Питер: Я даже помню это. I Я не помню (??)
→ Стив: I Я помню, что они купили телевизор перед тем, как мы переехали из куонсетских модулей 1954 году. I
→ Питер: I Я помню, что он у нас уже был, когда мы жили в модулях.
Дебора ( посмеиваясь ): Вы жили в куонсетских модулях? Сколько вам тогда было лет?
Стив: Знаешь, стоматолог отца спросил у него: «Что такое куонсетский модуль?» А он ответил: «Господи, вы, должно быть, моложе моих детей». Так и было, он был моложе нас двоих.
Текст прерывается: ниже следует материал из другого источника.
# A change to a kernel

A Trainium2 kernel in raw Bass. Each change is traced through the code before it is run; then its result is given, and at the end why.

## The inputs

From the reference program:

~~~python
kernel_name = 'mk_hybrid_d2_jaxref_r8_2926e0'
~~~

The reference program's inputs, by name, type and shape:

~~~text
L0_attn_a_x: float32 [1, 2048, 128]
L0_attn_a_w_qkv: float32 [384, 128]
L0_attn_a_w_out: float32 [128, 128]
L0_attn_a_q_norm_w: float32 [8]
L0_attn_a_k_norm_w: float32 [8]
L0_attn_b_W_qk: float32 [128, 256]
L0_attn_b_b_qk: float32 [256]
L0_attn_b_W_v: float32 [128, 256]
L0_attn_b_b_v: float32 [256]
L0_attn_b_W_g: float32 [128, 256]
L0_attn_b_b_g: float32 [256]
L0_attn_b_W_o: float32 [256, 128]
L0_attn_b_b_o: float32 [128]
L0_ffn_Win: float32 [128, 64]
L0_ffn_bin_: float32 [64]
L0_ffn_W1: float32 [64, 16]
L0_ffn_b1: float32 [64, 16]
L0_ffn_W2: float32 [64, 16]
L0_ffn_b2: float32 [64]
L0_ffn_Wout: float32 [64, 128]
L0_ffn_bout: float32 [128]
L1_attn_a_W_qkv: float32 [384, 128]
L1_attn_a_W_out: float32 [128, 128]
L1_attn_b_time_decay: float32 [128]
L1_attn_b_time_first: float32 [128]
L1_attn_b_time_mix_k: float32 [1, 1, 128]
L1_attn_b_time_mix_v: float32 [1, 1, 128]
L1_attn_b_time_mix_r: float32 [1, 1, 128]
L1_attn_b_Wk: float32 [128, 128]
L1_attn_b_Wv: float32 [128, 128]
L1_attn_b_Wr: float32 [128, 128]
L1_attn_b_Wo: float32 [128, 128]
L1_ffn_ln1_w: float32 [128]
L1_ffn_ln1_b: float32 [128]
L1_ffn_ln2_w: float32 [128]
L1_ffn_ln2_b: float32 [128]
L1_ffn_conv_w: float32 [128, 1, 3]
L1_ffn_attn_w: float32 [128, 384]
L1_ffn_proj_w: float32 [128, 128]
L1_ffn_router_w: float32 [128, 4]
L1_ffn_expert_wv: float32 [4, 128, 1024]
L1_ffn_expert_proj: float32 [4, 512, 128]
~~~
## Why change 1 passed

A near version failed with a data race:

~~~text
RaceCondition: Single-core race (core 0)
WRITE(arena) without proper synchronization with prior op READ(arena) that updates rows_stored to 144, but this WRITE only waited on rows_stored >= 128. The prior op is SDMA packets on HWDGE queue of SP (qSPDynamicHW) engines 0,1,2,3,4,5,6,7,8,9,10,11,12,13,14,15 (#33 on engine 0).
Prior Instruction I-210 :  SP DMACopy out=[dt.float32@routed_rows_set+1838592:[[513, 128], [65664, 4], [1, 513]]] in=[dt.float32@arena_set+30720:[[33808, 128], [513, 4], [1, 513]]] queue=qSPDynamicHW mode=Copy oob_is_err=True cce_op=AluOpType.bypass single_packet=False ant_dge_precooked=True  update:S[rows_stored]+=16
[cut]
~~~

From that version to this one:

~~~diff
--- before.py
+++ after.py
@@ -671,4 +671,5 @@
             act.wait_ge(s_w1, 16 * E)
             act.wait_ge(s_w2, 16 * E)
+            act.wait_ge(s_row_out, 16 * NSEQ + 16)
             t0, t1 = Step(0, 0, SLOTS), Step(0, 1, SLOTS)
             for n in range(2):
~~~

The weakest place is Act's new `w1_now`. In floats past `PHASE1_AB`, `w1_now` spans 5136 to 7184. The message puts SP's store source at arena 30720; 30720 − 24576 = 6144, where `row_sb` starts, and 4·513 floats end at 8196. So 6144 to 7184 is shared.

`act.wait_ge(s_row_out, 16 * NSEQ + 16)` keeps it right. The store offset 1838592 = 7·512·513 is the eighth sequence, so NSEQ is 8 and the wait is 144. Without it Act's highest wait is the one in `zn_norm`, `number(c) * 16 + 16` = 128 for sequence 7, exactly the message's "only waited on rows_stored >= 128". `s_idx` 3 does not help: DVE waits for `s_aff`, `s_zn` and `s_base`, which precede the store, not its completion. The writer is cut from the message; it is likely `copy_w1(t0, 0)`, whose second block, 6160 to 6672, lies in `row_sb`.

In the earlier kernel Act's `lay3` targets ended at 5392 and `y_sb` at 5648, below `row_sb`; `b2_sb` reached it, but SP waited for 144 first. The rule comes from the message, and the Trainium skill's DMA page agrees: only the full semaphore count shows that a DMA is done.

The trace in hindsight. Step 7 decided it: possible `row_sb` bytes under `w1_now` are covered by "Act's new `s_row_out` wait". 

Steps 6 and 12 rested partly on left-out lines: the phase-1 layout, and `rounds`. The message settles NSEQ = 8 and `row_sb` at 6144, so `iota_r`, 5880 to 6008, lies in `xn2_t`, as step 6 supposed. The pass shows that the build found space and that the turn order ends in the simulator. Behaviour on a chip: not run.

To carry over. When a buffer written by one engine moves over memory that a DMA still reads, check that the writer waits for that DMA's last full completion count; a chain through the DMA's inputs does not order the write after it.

Как показано вертикальными линиями и стрелками, в этой беседе много наложений и «примыканий» (latching) – случаев, когда второй собеседник начинает говорить, не оставляя различимой паузы. Но все же говорящие не демонстрируют признаков дискомфорта или раздражения. Все трое по очереди «примыкают» свои реплики к высказываниям друг друга или вмешиваются в них. В этом разговоре братья Питер и Стив выступают дуэтом, подобно Денизе и Стейси в приведенном выше примере.
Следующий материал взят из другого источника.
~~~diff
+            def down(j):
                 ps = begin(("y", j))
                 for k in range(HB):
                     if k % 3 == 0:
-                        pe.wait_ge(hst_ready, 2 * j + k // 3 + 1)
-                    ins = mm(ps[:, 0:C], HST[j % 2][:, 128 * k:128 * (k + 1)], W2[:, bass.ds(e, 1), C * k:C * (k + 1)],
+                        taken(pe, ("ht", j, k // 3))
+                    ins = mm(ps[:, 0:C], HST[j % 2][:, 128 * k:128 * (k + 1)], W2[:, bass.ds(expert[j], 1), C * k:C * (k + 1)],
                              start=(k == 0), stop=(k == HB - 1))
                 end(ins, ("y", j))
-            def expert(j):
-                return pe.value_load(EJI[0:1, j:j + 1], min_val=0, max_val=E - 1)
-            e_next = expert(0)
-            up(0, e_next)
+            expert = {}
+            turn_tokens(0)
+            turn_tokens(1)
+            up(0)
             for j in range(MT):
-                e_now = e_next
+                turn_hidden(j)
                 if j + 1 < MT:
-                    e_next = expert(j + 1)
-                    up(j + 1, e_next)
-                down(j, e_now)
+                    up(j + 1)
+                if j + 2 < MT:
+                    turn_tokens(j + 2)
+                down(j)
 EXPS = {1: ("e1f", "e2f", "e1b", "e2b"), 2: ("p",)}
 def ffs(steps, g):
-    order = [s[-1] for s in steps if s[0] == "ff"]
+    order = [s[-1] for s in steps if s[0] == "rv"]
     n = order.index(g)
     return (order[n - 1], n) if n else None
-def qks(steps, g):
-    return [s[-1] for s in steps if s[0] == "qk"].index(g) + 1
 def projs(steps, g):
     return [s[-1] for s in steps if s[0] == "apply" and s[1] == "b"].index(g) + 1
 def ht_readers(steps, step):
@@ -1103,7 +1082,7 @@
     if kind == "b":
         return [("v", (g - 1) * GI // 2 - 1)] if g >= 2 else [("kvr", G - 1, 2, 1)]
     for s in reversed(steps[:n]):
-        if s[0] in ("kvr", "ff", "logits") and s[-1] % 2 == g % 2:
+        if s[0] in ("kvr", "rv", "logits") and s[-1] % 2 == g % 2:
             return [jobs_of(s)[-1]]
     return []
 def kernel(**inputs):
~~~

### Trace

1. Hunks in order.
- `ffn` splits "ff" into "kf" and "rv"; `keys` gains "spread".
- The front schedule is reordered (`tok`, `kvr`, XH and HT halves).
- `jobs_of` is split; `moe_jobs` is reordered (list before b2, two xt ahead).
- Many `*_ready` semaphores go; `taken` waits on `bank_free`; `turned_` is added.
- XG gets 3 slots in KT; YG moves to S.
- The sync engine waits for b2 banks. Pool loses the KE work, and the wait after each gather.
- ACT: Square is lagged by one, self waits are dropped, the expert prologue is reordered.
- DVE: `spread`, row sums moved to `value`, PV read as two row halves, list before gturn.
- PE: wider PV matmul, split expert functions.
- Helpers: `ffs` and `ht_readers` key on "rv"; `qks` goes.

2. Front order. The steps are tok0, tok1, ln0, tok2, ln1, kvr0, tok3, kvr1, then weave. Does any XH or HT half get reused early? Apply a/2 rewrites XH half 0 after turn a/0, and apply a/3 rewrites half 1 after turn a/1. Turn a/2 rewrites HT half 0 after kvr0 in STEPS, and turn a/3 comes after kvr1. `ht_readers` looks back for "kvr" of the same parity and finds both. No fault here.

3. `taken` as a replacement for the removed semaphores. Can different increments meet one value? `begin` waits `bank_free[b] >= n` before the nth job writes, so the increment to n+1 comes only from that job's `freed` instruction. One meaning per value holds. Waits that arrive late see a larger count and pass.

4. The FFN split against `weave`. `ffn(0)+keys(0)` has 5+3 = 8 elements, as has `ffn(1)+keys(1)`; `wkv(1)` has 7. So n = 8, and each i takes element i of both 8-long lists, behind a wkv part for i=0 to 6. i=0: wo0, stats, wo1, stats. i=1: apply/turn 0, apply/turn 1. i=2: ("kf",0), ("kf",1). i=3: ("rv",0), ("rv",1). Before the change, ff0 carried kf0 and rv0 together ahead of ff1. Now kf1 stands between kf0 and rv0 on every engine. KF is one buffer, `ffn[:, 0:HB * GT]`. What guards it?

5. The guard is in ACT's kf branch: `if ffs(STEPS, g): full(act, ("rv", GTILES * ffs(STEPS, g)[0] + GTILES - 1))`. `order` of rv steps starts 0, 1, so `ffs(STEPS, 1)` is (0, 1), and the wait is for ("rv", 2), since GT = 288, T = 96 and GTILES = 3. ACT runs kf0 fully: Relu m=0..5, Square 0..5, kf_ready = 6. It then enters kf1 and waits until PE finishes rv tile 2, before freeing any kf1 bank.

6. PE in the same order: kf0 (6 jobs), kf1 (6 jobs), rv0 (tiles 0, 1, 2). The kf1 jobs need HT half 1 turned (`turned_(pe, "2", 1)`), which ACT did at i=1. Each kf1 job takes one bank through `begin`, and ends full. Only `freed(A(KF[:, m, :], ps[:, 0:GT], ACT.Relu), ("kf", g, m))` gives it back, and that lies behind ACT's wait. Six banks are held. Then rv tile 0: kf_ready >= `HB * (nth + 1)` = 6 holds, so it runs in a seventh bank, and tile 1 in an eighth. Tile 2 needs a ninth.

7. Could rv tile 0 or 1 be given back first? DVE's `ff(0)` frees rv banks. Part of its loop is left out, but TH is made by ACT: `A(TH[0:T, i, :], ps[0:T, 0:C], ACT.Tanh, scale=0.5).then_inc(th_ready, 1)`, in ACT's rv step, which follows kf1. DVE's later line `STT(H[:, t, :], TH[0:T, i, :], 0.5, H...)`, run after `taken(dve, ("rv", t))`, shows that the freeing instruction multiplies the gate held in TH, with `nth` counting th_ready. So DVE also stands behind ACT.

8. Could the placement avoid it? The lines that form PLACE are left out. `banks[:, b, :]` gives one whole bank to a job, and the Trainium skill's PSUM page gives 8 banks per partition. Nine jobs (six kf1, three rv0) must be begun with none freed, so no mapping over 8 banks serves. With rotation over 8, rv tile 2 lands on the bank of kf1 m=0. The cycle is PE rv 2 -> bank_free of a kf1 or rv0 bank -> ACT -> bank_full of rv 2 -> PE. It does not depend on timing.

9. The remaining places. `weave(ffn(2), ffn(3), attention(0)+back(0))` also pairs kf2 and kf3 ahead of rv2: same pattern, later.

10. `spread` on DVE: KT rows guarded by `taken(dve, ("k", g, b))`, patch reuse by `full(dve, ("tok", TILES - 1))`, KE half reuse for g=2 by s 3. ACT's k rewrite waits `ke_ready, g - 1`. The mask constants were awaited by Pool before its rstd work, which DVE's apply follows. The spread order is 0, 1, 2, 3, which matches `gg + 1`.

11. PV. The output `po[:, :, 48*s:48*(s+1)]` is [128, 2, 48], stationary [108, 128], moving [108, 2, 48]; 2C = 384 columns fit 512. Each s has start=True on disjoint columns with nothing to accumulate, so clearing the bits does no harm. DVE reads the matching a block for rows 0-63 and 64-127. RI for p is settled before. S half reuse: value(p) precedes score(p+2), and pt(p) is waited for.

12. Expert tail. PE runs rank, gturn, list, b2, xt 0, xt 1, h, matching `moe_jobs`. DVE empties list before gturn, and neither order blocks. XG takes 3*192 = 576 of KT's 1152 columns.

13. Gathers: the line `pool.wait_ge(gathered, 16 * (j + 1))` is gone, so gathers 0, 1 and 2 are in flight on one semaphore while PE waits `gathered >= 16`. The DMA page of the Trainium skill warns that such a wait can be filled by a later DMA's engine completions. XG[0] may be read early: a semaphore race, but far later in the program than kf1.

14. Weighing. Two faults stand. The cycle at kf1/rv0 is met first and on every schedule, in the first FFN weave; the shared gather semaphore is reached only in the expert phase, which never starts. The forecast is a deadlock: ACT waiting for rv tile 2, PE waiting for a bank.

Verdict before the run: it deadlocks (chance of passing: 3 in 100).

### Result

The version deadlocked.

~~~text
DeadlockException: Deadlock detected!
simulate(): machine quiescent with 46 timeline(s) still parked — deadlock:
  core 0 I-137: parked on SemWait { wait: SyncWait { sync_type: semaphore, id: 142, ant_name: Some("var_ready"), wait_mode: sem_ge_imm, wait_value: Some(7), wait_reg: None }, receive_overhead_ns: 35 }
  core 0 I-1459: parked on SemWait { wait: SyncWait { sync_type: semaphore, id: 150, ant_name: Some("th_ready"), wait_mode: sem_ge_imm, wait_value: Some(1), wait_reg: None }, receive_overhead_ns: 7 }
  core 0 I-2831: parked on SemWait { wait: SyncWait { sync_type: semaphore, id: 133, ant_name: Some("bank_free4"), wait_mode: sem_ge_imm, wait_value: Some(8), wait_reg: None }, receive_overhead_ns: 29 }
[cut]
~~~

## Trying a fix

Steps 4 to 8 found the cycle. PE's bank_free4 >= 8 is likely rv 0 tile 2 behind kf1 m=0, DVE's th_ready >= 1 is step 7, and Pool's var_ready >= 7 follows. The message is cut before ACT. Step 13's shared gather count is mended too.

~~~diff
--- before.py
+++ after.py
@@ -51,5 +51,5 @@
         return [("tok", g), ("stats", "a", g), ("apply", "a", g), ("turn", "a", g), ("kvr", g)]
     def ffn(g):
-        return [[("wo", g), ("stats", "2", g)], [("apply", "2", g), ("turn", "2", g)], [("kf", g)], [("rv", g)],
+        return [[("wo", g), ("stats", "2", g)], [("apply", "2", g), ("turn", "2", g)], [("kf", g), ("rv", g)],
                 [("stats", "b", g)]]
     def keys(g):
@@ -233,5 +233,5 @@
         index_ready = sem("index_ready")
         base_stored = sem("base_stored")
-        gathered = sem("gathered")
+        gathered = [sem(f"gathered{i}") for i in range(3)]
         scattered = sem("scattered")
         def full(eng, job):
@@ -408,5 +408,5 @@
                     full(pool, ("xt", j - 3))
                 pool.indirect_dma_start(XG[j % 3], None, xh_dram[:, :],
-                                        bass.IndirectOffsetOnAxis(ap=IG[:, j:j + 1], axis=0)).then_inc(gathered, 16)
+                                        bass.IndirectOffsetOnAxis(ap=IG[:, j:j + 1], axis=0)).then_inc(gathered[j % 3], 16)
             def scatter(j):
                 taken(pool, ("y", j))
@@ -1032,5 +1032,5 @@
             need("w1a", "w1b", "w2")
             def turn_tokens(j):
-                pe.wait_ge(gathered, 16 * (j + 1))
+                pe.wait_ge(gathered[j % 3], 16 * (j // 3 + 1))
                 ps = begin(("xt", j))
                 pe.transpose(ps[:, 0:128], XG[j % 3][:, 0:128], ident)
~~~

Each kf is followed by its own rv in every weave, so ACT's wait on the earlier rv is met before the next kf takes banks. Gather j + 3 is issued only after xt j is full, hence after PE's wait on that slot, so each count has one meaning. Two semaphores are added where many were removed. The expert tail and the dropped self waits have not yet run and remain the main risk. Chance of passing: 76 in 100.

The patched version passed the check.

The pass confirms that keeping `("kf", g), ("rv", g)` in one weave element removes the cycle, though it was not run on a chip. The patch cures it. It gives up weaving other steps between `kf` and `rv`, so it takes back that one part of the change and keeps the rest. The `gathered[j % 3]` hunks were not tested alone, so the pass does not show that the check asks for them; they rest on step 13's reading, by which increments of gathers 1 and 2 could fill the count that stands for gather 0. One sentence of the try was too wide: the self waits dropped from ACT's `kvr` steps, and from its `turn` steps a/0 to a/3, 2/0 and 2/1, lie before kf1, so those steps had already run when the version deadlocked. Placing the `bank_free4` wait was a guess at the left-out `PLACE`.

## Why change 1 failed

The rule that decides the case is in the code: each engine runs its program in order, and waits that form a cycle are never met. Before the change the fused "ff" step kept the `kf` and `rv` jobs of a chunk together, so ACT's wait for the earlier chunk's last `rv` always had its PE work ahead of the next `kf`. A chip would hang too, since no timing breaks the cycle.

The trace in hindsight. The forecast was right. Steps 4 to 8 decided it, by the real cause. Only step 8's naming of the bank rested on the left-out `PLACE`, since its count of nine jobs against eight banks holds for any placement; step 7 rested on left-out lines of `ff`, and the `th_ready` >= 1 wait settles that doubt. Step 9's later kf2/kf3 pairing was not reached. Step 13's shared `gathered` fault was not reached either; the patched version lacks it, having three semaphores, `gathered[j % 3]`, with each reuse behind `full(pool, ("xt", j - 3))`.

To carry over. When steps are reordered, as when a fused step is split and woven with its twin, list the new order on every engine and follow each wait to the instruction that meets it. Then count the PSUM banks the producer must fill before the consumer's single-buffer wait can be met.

Этот пример объясняет, почему говорящие в стиле «высокая вовлеченность» не возражают против наложения. Они уступают вмешательству, если им хочется, но если им это не нравится, они отказываются отвечать или полностью игнорируют вмешательство. Например, когда Питер говорит: «У нас был телевизор в куон-сетском (модуле), я перебиваю его вопросом: «А сколько вам было лет, когда родители купили его?». Стив отвечает не сразу. Сначала он завершает высказывание Питера: «У нас был телевизор, но мы не смотрели его постоянно», – и только потом переходит к ответу на мой вопрос: «Мы были очень маленькими. Мне было четыре года, когда родители купили телевизор». В другой раз Стив игнорирует мой вопрос. Я спрашиваю: «Вы жили в куонсетских модулях? Сколько вам тогда было лет?». Не отреагировав на мой вопрос, Стив просто выдает краткий эпизод о своем отце, о котором ему напомнила тема модулей. Стив не считает мои вопросы назойливыми, отчасти потому что он не чувствует себя вынужденным отвечать на них. Именно эта же установка позволяет мне задавать бесчисленное количество вопросов. Другая причина того, что наложения выступают как фактор сотрудничества, заключается в том, что они не меняют, а развивают тему.